Haven't actually used it, but I've seen several positive references:
Salt and baking soda, though both have sodium, have very different impacts on both the taste and structure of baked goods, so they're not interchangeable.
Aside from the olives, the filling is basically a piperade (peppers, onions and tomatoes), which make for a good pizza.
The last few things I made using sweet peppers bothered Diane's stomach, so I haven't made anything with them lately.
Retired as King Arthur's head baker, Jeffrey Hamelman made a post on the BGGA forums the other day that seems to suggest he keeps a starter that weighs only 15 grams in between feedings and I think he feeds it every day. I wonder if he refrigerates it at all? I'll have to ask him.
He build it up a bit ahead of baking, I think, but keeping a starter that small would minimize the waste of throwing out half the starter when it is fed.
The Tartine books are interesting in that he uses very small amounts of starter in most of his recipes, and he prefers what he calls an immature starter, making a levain that has maybe 3-5% starter in it that is used for baking within a day
An article came up on my phone the other day with a headline about people are using too many probiotics and why that's a problem. I didn't read it, but I have read other articles suggesting this trend might be overdone.
But by the time the scientists can conduct and publish multi-year time studies on the impact of a heavily probiotic diet (assuming they can get funding for one), the foodies will likely have moved on to something else.
The more breads I make from the Ginsberg book, the further away they are getting from store-bought rye breads, which I suspect are often no more than 20-30% rye flour. I think we actually prefer the lighter ones over the 75-100% rye flour breads, which are dense and heavy, even when sliced thin, often quite sour, and rather strong tasting.
The Westphalian rye that I made a few weeks back smelled really interesting when baking but was too strong tasting for us. I haven't written that one up yet, because I'm not sure if I consider it a successful interpretation of the recipe, and I'm really not up for doing it a second time yet, either.
I use a ratio of 40% rye to 60% wheat flour when I make Reinhart's marbled rye bread, the original recipe calls for 30/70 (Bread Baker's Apprentice), I also double the caraway.
Spinach and ricotta filling is easy to make in a blender or food processor, and I'd just spread it on like I would a compound butter for cinnamon rolls, but thicker.

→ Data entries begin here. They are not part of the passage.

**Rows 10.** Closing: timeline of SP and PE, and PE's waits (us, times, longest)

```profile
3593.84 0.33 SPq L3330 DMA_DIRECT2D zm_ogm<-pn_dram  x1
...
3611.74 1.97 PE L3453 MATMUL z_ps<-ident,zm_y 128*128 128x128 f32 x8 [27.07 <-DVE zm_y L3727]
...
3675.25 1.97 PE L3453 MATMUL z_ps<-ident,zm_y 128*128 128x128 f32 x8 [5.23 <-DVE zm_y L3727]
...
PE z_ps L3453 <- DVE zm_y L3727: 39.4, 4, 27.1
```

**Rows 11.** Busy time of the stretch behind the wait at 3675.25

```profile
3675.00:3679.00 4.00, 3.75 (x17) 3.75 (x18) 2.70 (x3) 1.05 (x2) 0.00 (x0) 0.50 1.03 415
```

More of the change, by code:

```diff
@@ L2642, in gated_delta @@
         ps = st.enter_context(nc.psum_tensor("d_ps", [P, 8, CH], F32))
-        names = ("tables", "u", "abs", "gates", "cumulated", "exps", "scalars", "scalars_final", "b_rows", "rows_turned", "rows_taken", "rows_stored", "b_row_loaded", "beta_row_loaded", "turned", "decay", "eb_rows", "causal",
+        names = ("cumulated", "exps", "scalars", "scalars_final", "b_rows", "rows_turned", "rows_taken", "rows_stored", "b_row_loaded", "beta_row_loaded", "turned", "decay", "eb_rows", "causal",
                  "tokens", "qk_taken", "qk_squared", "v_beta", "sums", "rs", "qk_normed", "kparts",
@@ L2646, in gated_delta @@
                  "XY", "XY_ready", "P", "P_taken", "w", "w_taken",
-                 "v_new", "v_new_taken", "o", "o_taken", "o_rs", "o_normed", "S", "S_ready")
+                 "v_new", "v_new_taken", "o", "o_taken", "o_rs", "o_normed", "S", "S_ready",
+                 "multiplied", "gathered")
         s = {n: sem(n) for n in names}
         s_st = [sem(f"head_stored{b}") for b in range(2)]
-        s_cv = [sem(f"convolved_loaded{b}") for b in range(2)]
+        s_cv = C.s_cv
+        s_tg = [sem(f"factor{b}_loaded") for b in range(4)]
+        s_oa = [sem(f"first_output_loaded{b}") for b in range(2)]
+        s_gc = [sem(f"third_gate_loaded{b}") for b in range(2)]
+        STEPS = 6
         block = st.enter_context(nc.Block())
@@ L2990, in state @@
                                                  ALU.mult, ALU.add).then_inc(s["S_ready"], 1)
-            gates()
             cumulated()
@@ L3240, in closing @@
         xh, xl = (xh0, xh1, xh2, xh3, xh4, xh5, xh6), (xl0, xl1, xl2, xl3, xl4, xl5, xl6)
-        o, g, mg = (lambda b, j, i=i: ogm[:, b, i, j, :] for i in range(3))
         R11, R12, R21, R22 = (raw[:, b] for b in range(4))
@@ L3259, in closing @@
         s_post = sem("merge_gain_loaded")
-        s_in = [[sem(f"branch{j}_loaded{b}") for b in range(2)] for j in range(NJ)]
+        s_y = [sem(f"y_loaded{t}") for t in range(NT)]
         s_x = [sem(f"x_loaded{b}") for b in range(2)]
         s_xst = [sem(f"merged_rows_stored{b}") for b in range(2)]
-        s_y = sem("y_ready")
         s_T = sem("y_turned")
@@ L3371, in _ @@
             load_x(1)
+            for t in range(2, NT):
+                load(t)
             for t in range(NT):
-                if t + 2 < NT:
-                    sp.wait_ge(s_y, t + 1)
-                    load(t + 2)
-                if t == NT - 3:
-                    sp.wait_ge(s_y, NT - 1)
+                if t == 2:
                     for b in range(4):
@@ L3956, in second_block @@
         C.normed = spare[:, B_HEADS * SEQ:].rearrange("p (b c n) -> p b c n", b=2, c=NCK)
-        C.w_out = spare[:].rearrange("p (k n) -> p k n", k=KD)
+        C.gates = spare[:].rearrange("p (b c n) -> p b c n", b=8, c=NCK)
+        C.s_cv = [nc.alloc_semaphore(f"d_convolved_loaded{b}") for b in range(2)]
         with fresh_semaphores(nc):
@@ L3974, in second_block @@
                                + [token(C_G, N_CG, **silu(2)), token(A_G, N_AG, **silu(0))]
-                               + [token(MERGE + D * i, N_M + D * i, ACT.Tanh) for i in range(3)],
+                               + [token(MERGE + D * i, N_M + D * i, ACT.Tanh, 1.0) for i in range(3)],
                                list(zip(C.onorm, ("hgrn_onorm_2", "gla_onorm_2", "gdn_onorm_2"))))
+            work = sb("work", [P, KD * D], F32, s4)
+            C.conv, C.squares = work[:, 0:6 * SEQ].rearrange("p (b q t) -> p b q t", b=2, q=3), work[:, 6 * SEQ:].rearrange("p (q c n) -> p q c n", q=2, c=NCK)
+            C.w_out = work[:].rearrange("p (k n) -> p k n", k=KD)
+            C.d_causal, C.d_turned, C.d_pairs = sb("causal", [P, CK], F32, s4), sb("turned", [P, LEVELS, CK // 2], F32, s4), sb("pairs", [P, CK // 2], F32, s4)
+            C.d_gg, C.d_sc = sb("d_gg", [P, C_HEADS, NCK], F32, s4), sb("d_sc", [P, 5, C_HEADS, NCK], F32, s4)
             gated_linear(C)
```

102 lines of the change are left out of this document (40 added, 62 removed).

I don't know the ratio of spinach to ricotta I use, but it comes out pretty solidly green.
Let's say you have 200 grams of starter.
If you follow the traditional home method for feeding it, you'd use or discard 100 grams of starter, then add 50 grams of flour and 50 grams of water to the rest, getting it back to 200 grams. You then set it aside until next time. (Whether or not you refrigerate it is a separate issue.)
But consider a different scenario:
You have 200 grams of starter. You add 100 grams of flour and 100 grams of water, getting to 400 grams. 12 hours later you remove 200 grams of recently-fed and now quite active starter and use it to make bread.
You still have 200 grams of starter left, which was fed with a 1-1 ratio of water and flour. The difference is a matter of timing.
So figure out how much starter you need to make a batch of bread, and consider that your 'carryover' amount, each time you feed it you double that, then use half of it for making bread, getting back to the carryover amount.
I guarantee you that professional bakers are more likely to do it this way than to throw away half of their starter at each feeding.
We had mac and cheese
I sent a followup note to Unified Mills speculating what they were after when using yogurt in the preferment, I don't expect a response until next week at the earliest.
I think the buttermilk plant relies on there being an active culture in the buttermilk that is used to seed it, otherwise it wouldn't regenerate itself.